Work order
Give again, word for word, each line below starting at the one that contains "556.6 | 551.8 |" and ending at the one that contains "### Why the prediction was right, and".

Materials provided: Begin

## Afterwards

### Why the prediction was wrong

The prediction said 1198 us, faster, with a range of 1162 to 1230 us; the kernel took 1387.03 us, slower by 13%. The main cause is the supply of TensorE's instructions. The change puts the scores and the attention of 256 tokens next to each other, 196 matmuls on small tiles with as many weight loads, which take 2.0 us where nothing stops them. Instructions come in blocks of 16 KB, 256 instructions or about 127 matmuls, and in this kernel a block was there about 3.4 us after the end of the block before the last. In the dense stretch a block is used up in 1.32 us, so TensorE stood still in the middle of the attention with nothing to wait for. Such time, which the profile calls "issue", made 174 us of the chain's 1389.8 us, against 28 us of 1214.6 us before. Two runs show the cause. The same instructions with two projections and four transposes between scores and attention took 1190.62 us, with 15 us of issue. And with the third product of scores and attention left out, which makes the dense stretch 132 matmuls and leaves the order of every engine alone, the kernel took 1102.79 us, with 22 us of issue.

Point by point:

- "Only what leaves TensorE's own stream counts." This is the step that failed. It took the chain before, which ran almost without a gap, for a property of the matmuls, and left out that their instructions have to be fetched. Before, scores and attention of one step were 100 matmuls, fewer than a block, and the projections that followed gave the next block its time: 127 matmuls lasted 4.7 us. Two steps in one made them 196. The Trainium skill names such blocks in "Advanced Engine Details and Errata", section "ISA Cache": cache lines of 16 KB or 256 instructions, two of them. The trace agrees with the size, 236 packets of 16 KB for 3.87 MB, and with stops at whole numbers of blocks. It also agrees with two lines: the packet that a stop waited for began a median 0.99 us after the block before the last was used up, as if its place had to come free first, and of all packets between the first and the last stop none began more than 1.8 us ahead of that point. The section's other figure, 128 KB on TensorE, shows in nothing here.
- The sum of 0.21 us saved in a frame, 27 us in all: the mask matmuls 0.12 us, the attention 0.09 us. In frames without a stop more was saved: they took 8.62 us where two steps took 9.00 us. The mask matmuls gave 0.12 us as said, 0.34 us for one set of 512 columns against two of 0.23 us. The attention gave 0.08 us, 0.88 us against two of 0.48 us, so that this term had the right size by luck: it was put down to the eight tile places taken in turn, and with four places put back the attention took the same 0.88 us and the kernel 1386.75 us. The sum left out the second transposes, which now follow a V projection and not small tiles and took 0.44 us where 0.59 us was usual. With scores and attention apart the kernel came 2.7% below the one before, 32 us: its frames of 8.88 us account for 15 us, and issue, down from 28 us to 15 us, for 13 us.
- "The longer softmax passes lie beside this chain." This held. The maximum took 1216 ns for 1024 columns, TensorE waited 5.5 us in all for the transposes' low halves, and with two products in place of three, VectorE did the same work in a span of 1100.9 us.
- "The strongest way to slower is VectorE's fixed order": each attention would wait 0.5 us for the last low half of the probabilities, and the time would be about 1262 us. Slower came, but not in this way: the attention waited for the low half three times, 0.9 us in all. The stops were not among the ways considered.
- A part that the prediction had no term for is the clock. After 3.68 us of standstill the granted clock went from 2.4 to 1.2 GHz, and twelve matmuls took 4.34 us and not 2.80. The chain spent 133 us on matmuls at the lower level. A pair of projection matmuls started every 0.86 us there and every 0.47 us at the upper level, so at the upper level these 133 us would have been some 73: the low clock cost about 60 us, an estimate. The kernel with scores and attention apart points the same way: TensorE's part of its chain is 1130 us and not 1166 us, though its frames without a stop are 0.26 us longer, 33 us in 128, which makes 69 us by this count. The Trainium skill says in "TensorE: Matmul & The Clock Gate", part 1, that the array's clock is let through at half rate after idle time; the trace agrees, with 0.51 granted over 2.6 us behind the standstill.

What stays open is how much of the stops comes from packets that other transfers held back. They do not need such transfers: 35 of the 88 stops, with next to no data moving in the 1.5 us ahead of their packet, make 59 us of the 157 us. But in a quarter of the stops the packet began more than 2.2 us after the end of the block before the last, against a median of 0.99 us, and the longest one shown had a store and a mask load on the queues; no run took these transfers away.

Materials provided: End
Materials provided: Begin

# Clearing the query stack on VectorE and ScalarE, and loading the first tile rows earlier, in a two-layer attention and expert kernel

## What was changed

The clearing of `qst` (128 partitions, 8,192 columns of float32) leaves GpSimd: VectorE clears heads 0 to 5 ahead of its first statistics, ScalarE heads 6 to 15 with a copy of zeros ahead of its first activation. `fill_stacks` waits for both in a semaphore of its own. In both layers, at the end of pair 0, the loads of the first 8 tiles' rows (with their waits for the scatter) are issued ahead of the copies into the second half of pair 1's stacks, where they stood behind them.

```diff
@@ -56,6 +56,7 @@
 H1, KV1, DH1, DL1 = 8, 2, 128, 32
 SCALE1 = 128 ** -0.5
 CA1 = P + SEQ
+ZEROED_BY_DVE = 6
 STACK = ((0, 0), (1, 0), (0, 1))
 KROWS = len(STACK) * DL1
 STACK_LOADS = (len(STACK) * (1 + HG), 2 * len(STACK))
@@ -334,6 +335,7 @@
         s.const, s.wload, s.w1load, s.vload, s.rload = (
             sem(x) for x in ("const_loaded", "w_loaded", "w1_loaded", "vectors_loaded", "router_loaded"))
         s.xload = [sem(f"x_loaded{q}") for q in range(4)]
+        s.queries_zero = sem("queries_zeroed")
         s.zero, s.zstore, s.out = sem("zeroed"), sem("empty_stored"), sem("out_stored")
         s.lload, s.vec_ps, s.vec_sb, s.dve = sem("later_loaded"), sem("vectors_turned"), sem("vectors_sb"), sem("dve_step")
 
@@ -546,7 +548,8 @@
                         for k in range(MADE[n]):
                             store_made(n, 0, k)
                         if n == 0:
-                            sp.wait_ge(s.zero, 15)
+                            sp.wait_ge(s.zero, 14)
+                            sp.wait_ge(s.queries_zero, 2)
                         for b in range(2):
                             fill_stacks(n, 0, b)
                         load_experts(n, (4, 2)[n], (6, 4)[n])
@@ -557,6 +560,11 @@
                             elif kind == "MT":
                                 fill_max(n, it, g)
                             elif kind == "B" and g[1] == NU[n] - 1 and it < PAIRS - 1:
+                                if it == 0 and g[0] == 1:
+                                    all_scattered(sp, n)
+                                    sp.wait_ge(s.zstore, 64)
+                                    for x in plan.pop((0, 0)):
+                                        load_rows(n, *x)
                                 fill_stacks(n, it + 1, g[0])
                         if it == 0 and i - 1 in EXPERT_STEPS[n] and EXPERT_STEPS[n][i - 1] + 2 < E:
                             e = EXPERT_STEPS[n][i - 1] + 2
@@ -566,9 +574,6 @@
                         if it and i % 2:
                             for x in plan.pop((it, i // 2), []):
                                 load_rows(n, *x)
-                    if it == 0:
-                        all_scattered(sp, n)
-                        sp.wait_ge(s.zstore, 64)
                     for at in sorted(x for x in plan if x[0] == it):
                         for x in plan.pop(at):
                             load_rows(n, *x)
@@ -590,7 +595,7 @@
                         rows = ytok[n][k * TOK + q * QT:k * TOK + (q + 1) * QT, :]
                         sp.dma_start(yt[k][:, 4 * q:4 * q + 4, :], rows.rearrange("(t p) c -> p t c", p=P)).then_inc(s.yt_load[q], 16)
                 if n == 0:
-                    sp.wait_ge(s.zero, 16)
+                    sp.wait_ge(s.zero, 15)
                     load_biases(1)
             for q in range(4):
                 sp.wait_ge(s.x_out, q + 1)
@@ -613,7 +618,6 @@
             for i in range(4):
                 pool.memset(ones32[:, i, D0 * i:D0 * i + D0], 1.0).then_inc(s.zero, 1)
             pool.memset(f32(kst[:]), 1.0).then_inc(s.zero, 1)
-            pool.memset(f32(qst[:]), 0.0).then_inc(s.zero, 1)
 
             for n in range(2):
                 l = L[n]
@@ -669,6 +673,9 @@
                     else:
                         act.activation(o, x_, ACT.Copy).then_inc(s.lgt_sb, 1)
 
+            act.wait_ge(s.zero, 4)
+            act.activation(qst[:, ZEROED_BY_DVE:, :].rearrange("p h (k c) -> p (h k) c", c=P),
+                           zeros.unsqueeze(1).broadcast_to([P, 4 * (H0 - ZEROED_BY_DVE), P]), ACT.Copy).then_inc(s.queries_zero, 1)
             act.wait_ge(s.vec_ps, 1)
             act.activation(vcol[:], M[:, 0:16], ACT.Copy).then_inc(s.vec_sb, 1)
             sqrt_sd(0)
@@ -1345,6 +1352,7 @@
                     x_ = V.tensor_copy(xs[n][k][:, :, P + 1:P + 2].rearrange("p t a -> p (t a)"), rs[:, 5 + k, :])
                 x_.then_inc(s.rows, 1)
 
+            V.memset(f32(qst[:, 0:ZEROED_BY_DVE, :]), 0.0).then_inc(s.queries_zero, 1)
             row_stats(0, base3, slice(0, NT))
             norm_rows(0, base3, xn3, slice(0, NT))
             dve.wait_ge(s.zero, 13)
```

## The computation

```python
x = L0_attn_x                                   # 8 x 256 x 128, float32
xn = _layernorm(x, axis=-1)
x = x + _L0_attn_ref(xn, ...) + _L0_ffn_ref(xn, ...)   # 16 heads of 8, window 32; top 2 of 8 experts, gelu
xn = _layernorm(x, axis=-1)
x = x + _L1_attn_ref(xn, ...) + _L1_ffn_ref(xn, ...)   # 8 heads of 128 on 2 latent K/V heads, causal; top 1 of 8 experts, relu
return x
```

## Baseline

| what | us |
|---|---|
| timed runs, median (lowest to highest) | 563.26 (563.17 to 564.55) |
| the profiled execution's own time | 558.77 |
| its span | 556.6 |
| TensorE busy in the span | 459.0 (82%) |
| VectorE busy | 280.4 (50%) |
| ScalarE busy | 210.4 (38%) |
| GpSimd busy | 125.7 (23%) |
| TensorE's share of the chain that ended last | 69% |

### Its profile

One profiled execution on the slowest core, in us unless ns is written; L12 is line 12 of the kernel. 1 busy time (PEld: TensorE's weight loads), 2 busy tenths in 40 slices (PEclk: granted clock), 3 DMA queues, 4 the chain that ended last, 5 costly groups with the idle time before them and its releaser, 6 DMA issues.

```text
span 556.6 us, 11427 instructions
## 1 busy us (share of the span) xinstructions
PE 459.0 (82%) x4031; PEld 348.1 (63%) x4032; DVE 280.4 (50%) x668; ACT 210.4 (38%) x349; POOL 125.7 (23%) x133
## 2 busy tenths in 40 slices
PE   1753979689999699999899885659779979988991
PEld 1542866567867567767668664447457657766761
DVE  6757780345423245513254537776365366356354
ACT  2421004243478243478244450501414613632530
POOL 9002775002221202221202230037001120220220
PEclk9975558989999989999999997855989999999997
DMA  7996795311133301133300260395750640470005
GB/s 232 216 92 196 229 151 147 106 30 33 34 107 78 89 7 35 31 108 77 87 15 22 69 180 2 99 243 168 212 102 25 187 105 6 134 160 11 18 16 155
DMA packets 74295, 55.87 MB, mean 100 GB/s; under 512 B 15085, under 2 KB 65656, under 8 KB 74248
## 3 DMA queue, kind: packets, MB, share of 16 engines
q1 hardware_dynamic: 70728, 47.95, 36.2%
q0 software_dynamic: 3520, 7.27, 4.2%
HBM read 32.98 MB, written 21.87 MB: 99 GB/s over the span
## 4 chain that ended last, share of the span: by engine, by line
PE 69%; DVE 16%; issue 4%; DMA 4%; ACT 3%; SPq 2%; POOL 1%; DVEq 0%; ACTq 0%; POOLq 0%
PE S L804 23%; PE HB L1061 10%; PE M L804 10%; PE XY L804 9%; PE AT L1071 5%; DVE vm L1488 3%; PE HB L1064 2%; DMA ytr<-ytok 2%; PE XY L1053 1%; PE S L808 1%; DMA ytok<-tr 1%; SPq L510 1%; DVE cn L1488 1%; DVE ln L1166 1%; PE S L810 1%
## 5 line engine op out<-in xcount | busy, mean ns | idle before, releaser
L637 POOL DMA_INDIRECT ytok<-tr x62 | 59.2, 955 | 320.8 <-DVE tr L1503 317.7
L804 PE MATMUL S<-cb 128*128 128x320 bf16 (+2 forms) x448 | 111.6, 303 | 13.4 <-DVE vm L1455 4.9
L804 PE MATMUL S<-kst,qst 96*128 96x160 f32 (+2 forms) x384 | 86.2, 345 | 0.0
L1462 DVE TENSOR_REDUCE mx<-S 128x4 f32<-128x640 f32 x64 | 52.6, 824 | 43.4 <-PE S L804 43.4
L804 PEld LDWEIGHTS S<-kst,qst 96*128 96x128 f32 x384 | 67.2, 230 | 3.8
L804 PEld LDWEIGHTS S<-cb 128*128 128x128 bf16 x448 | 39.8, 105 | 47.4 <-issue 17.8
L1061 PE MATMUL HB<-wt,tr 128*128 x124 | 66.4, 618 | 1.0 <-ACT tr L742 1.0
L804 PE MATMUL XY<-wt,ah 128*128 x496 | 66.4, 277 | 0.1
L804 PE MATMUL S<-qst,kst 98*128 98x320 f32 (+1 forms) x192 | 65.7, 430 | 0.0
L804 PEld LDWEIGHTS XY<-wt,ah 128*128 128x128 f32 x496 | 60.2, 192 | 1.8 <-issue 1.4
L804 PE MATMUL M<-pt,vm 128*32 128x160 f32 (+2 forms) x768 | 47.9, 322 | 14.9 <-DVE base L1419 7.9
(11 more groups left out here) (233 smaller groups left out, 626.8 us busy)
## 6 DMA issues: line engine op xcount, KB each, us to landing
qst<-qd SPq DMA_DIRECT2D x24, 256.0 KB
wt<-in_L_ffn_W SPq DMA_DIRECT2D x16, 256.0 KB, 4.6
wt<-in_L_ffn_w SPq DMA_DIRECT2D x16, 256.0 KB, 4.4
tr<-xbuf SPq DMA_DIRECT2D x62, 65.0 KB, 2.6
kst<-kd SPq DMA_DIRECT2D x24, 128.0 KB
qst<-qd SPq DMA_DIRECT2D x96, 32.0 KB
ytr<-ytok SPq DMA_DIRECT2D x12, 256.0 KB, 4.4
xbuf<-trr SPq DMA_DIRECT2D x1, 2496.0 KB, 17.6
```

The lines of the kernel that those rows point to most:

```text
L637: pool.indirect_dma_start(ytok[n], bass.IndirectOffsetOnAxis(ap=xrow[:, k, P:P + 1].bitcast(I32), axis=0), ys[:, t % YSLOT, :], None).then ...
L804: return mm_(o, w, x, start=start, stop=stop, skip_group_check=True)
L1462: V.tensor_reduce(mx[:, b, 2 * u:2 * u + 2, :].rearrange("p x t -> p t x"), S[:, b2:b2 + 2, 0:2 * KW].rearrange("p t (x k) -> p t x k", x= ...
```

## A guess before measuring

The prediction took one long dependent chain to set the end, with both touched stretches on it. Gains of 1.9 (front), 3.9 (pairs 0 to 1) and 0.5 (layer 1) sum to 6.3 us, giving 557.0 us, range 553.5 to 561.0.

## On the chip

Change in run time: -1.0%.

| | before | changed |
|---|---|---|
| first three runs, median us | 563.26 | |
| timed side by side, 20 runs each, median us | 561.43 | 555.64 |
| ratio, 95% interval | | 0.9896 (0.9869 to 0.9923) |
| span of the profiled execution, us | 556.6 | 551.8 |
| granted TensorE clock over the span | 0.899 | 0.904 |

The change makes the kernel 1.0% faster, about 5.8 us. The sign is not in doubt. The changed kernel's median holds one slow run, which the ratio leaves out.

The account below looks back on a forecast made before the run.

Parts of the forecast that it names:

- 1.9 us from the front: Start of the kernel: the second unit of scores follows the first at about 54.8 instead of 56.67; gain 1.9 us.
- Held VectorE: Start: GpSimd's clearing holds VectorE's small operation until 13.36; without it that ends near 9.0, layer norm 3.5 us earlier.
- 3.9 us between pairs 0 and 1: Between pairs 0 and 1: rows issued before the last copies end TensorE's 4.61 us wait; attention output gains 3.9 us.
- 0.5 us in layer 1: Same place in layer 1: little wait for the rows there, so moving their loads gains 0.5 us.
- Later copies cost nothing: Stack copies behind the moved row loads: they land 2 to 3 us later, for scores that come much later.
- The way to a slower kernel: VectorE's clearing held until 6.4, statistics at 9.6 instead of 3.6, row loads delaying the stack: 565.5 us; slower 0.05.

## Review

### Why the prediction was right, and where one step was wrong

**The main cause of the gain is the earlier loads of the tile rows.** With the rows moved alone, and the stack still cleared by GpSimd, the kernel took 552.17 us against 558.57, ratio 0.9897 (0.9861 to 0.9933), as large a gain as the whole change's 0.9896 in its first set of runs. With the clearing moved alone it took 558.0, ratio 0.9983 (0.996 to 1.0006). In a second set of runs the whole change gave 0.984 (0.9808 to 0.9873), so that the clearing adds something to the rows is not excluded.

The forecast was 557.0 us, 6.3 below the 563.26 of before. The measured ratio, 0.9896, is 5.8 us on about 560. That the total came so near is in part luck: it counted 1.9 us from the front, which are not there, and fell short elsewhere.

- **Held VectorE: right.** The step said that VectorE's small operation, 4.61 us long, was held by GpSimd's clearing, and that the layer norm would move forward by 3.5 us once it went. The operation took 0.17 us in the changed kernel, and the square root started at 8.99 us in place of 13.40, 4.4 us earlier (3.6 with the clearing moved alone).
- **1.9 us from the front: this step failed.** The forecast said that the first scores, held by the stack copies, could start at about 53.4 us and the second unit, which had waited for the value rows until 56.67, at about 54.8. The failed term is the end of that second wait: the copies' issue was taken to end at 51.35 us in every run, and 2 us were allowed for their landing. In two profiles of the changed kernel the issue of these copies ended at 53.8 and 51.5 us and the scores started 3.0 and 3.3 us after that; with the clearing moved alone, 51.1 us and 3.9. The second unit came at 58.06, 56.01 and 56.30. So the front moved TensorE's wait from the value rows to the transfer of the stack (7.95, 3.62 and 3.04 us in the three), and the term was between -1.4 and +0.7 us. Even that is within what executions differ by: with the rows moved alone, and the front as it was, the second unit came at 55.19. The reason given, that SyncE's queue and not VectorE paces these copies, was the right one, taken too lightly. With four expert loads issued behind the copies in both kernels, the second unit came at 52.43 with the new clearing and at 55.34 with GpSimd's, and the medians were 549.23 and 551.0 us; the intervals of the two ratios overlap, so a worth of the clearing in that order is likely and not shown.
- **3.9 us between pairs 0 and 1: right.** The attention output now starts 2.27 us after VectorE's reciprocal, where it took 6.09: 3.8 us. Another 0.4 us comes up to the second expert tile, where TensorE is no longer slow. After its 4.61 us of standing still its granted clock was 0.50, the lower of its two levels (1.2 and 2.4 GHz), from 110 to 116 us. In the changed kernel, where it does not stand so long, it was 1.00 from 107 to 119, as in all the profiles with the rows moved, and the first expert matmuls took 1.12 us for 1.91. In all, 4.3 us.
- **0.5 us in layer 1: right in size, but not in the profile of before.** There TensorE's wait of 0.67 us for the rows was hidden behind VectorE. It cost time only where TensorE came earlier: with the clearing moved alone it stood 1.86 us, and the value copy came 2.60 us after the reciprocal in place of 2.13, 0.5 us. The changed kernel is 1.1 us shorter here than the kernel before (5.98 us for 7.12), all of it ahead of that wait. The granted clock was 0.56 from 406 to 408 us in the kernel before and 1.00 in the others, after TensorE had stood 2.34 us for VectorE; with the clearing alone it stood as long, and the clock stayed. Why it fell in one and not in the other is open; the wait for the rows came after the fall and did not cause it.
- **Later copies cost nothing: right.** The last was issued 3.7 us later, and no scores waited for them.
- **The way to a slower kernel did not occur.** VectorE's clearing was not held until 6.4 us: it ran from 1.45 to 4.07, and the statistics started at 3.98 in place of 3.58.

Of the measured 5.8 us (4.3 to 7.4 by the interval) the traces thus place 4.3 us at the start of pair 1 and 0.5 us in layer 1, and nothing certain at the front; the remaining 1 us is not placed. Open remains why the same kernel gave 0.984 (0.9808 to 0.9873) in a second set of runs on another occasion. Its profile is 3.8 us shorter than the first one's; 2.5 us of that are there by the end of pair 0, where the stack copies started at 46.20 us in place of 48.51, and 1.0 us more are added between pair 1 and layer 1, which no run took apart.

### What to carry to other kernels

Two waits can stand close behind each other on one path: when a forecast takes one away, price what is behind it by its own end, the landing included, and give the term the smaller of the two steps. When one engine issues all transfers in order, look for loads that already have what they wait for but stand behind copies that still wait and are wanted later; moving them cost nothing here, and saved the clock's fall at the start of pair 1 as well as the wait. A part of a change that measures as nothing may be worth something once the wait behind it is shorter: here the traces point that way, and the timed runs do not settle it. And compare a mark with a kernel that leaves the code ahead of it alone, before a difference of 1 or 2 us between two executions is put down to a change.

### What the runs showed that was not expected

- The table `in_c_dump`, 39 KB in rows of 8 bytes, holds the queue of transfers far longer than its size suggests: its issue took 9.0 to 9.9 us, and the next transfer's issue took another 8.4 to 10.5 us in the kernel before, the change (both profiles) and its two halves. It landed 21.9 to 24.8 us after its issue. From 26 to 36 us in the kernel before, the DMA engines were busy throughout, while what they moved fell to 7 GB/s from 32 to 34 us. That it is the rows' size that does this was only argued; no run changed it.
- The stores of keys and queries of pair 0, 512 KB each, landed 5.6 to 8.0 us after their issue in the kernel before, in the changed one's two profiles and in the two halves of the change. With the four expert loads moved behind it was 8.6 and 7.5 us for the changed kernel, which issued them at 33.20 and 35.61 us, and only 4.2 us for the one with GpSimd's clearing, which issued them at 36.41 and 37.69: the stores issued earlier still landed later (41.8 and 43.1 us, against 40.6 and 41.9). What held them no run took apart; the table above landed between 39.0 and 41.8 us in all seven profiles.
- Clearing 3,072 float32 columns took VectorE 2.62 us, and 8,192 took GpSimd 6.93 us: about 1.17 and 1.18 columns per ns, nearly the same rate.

Materials provided: End

Finished exercise
| span of the profiled execution, us | 556.6 | 551.8 |
| granted TensorE clock over the span | 0.899 | 0.904 |

The change makes the kernel 1.0% faster, about 5.8 us. The sign is not in doubt. The changed kernel's median holds one slow run, which the ratio leaves out.

The account below looks back on a forecast made before the run.

Parts of the forecast that it names:

- 1.9 us from the front: Start of the kernel: the second unit of scores follows the first at about 54.8 instead of 56.67; gain 1.9 us.
- Held VectorE: Start: GpSimd's clearing holds VectorE's small operation until 13.36; without it that ends near 9.0, layer norm 3.5 us earlier.
- 3.9 us between pairs 0 and 1: Between pairs 0 and 1: rows issued before the last copies end TensorE's 4.61 us wait; attention output gains 3.9 us.
- 0.5 us in layer 1: Same place in layer 1: little wait for the rows there, so moving their loads gains 0.5 us.
- Later copies cost nothing: Stack copies behind the moved row loads: they land 2 to 3 us later, for scores that come much later.
- The way to a slower kernel: VectorE's clearing held until 6.4, statistics at 9.6 instead of 3.6, row loads delaying the stack: 565.5 us; slower 0.05.

## Review

### Why the prediction was right, and where one step was wrong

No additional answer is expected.